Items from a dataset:
BEGIN

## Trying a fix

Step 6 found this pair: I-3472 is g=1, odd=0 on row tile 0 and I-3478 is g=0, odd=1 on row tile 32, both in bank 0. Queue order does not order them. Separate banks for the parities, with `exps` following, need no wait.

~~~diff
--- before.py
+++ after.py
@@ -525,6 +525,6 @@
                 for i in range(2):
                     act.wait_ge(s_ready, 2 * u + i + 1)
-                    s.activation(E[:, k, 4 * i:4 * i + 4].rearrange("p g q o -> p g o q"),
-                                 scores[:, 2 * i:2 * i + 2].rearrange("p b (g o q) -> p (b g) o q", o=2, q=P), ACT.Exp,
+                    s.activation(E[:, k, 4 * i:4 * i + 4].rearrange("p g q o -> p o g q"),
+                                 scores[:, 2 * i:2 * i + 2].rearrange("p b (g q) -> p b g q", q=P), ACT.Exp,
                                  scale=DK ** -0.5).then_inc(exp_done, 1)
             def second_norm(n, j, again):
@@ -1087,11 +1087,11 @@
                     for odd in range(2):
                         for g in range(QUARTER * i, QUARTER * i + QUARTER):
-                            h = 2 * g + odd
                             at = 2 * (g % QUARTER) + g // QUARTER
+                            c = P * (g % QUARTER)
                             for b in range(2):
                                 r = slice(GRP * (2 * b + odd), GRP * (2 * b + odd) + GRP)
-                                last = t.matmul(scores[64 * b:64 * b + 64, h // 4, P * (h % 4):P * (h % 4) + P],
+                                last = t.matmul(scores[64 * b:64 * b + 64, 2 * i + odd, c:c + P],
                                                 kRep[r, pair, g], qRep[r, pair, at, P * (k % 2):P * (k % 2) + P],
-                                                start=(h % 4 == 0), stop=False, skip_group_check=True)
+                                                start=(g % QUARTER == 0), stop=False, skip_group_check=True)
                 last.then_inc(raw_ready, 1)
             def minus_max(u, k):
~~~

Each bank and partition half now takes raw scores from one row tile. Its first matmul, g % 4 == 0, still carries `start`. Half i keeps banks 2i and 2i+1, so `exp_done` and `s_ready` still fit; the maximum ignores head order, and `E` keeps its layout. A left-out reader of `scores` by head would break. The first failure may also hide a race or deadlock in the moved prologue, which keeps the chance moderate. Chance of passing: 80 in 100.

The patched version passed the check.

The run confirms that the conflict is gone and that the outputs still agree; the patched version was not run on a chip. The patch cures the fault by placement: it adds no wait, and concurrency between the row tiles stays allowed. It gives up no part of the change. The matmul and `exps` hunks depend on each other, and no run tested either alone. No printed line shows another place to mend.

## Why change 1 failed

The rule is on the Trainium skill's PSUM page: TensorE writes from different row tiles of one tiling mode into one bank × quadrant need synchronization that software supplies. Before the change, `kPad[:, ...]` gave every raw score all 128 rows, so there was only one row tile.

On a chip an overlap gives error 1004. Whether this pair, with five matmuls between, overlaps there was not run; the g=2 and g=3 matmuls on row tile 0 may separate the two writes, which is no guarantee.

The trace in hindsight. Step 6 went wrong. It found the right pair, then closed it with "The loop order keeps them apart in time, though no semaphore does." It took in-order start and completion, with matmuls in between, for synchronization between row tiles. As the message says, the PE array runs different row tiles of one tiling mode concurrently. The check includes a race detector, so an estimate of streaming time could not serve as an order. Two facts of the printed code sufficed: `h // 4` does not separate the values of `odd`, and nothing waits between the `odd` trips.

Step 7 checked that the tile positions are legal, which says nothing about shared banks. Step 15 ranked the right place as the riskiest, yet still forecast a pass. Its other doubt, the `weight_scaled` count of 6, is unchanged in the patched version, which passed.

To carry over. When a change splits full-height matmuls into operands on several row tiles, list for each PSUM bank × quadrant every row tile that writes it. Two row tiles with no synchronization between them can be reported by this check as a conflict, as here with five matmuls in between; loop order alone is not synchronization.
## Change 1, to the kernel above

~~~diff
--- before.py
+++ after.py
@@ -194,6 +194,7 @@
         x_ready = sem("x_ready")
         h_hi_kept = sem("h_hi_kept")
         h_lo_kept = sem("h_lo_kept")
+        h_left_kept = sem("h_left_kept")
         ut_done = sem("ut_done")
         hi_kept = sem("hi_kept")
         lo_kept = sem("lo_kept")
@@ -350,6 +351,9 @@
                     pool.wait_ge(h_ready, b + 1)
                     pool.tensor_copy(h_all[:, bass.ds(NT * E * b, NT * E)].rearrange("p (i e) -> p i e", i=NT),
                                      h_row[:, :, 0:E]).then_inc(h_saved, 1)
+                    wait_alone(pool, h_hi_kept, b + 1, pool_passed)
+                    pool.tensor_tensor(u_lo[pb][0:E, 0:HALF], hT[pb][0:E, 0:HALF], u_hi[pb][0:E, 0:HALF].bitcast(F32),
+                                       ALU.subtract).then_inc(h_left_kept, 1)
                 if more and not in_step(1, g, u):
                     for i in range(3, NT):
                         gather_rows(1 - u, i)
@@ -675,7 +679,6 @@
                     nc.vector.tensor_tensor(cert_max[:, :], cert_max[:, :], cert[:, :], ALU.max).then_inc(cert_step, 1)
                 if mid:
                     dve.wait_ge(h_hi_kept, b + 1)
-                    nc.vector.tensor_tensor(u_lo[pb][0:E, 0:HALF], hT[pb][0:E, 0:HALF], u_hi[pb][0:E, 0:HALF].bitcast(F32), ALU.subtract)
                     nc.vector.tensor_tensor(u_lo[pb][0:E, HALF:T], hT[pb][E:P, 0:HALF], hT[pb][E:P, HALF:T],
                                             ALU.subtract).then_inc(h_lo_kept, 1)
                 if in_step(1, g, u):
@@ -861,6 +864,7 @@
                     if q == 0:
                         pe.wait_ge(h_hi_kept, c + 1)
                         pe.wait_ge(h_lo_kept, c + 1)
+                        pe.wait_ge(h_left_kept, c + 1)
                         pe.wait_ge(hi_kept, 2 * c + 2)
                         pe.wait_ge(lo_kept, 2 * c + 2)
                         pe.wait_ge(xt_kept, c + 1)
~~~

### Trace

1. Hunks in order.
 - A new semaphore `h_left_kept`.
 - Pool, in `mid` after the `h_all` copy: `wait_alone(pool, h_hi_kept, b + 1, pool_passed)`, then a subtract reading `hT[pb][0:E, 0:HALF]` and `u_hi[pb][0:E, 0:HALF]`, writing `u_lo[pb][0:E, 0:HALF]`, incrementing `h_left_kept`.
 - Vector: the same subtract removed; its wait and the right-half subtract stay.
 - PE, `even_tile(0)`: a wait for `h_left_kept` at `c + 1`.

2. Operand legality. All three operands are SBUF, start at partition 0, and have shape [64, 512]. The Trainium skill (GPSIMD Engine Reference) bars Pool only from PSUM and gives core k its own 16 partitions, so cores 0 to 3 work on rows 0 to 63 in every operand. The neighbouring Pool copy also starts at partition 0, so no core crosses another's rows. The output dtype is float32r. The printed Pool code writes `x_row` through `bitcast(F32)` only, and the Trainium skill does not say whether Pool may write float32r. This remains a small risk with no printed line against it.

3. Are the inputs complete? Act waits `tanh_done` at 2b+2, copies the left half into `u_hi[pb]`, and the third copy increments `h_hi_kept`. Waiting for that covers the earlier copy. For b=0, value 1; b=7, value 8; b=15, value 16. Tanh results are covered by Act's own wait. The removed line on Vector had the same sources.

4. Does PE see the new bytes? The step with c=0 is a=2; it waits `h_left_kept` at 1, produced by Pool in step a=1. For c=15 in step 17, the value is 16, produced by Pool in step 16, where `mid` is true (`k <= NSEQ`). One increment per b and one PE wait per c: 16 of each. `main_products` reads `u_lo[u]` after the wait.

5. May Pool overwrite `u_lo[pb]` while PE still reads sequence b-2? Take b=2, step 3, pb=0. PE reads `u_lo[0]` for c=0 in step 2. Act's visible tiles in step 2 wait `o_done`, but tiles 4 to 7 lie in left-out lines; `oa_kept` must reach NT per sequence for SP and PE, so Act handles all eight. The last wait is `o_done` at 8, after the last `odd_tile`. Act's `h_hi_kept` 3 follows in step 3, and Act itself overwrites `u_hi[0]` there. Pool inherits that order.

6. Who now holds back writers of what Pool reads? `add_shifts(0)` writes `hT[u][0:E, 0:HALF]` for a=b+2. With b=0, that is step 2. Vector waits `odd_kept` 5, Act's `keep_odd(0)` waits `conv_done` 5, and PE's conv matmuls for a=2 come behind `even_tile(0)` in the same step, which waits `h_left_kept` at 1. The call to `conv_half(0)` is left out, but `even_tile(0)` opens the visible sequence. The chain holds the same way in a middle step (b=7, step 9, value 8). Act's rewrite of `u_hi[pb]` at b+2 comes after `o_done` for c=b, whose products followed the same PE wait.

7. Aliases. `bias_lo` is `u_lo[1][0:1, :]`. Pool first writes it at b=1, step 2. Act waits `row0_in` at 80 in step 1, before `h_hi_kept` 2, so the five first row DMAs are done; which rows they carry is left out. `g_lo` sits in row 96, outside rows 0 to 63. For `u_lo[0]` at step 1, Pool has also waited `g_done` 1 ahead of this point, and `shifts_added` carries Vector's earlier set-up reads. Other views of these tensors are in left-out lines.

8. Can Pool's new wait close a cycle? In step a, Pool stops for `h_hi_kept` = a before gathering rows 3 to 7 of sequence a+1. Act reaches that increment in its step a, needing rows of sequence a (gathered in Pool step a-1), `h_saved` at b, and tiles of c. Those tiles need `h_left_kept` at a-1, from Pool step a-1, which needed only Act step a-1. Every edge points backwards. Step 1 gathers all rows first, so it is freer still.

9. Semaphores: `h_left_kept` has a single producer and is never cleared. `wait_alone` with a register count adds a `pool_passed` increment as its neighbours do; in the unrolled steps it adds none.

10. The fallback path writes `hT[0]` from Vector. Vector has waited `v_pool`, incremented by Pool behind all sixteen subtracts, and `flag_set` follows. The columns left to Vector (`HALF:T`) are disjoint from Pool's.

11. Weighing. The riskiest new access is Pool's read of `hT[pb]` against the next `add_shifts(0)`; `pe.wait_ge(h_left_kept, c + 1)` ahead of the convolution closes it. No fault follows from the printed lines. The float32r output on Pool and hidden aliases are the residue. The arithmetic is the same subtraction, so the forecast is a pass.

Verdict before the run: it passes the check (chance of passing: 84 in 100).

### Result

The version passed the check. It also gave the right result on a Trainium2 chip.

END
BEGIN

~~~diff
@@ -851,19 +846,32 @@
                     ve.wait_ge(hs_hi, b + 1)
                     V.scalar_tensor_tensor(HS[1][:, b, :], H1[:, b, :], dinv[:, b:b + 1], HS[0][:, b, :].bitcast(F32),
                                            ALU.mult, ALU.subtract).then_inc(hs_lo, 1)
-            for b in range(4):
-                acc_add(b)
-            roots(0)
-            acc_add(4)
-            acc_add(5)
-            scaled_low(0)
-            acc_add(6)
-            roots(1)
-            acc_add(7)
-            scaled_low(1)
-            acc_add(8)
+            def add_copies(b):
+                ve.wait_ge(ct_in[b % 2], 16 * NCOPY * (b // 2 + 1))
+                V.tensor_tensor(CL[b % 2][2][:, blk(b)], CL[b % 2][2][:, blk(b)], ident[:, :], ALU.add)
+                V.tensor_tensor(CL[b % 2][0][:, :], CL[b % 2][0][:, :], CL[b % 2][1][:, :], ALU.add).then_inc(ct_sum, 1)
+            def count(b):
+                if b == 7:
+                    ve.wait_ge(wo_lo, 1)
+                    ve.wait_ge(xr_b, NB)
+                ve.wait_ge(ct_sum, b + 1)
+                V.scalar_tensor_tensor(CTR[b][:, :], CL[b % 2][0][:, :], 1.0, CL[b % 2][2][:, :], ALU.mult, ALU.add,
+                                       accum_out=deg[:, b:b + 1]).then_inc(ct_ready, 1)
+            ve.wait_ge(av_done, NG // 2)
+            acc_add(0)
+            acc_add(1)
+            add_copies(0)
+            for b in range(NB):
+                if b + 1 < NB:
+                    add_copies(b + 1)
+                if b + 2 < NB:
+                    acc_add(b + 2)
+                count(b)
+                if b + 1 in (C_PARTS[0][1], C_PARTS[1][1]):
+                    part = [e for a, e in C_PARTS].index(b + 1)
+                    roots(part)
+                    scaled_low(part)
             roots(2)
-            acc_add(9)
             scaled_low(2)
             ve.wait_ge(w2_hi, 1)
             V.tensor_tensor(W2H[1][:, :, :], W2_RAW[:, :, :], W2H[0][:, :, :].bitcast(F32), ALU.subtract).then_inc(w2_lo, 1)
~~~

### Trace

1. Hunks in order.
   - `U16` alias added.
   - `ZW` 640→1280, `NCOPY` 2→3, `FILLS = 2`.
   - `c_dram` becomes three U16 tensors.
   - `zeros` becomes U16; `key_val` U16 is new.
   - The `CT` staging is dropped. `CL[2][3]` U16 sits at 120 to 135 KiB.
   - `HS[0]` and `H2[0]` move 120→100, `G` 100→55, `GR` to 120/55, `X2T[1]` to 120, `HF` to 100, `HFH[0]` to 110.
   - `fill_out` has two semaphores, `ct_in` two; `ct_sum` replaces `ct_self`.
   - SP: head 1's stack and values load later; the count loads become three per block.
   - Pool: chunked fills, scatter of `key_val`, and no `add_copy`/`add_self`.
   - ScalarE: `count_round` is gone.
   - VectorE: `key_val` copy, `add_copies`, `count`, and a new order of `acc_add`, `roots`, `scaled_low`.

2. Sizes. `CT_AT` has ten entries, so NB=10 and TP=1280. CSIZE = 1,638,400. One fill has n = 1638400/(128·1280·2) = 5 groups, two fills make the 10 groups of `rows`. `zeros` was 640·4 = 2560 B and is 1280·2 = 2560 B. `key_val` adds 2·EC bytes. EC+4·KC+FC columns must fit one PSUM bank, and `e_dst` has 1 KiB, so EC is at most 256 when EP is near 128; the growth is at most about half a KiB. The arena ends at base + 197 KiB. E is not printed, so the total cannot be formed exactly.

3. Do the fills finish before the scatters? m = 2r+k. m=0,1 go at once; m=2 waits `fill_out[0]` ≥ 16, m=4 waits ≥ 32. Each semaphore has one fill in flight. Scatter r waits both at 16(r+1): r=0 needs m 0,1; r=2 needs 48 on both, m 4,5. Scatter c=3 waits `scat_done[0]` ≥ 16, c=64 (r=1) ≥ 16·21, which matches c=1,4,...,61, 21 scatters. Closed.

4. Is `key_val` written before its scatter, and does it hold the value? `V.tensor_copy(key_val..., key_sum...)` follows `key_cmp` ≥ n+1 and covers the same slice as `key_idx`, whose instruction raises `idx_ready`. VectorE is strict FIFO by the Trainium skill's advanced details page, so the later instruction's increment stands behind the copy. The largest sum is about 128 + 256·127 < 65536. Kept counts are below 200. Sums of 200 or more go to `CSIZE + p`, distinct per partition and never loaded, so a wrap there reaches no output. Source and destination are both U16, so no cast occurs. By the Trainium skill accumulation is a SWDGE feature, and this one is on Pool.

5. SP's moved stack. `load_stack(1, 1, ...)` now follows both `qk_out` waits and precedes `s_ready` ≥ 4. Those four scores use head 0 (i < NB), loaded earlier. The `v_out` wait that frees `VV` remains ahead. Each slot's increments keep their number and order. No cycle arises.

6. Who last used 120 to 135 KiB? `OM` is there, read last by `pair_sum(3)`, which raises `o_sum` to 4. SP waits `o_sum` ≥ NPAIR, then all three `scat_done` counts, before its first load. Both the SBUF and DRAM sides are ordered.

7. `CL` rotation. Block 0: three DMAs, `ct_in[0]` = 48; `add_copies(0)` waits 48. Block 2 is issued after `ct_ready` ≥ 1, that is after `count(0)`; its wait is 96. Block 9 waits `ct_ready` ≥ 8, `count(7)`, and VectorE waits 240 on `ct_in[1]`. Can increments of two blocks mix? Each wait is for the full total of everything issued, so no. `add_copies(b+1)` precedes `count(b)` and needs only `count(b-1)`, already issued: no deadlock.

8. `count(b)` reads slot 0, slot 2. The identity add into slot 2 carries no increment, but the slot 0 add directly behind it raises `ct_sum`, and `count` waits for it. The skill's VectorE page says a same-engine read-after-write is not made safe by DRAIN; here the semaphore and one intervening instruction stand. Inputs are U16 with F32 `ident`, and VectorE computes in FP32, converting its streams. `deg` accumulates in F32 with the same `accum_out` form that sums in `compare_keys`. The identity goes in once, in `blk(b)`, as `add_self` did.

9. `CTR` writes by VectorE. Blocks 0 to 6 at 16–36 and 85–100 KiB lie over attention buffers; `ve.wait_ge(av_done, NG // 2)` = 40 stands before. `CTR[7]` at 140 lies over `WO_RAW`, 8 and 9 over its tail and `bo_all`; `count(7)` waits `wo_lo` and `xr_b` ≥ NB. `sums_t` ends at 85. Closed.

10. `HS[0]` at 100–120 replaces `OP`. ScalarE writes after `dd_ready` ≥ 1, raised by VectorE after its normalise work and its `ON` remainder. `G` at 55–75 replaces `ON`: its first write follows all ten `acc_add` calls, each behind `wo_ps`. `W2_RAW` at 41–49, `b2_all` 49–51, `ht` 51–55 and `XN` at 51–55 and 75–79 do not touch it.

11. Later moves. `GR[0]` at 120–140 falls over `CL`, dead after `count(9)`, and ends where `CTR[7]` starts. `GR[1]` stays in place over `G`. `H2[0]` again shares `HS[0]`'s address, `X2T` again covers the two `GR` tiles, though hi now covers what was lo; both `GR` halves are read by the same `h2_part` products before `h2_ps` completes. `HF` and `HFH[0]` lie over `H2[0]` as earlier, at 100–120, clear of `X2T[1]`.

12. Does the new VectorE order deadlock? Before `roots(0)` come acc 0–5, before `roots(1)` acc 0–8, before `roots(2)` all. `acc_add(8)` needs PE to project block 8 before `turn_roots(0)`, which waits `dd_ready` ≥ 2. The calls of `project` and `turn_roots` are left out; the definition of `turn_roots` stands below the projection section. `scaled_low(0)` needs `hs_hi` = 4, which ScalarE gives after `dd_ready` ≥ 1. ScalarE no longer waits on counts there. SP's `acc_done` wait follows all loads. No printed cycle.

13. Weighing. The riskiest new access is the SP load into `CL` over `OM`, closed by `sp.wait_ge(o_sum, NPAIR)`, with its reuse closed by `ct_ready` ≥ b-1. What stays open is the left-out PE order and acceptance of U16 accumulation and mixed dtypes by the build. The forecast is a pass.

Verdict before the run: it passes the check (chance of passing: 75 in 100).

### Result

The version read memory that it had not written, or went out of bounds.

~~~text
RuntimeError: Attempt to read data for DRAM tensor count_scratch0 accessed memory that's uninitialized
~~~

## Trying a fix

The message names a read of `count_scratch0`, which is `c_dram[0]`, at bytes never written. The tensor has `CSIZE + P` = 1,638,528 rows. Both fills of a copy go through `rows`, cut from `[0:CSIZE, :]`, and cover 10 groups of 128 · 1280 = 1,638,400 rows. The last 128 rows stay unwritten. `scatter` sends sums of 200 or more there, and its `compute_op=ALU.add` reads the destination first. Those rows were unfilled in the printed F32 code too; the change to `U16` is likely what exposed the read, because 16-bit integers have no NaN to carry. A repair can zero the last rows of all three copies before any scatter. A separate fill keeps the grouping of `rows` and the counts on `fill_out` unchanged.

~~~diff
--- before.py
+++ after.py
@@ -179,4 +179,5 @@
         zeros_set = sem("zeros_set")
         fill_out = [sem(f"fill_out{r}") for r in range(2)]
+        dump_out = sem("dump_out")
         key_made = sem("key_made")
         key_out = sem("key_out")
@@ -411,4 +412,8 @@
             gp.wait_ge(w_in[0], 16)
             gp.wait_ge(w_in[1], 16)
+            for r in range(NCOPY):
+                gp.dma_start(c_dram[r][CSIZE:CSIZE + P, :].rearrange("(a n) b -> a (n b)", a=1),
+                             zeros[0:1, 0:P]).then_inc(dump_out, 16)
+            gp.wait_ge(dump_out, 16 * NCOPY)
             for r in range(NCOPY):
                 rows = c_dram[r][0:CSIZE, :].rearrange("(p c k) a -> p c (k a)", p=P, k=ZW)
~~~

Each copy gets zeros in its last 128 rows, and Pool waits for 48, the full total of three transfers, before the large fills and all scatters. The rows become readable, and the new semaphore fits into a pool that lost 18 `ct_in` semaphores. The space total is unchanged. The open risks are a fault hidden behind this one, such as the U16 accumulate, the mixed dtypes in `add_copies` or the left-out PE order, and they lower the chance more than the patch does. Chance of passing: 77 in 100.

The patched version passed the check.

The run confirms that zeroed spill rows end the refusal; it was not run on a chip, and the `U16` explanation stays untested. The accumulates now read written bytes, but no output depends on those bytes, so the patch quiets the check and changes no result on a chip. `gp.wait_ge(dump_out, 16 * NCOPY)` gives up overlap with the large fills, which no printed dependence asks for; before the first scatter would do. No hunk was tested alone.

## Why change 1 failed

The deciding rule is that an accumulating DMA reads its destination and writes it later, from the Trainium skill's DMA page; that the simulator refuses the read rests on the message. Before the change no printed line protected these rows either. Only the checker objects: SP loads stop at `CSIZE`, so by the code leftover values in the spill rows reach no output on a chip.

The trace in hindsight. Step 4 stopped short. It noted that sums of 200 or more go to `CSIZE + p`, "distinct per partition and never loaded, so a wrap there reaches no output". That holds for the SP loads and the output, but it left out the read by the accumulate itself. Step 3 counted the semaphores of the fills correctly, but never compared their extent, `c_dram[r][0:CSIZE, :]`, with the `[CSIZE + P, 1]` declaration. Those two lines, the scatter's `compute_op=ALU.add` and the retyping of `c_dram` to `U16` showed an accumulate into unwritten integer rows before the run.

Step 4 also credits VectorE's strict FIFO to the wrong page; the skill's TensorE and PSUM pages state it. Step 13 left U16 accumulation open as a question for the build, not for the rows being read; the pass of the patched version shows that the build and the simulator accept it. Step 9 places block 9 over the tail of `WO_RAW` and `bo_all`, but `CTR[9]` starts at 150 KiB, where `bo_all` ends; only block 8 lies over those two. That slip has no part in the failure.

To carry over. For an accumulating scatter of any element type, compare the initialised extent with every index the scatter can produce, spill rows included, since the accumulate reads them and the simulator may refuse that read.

END

Please copy, exactly and with nothing else, the lines above beginning at the line that has "three U16 tensors." and ending with the line that has "to 135 KiB.".

   - `c_dram` becomes three U16 tensors.
   - `zeros` becomes U16; `key_val` U16 is new.
   - The `CT` staging is dropped. `CL[2][3]` U16 sits at 120 to 135 KiB.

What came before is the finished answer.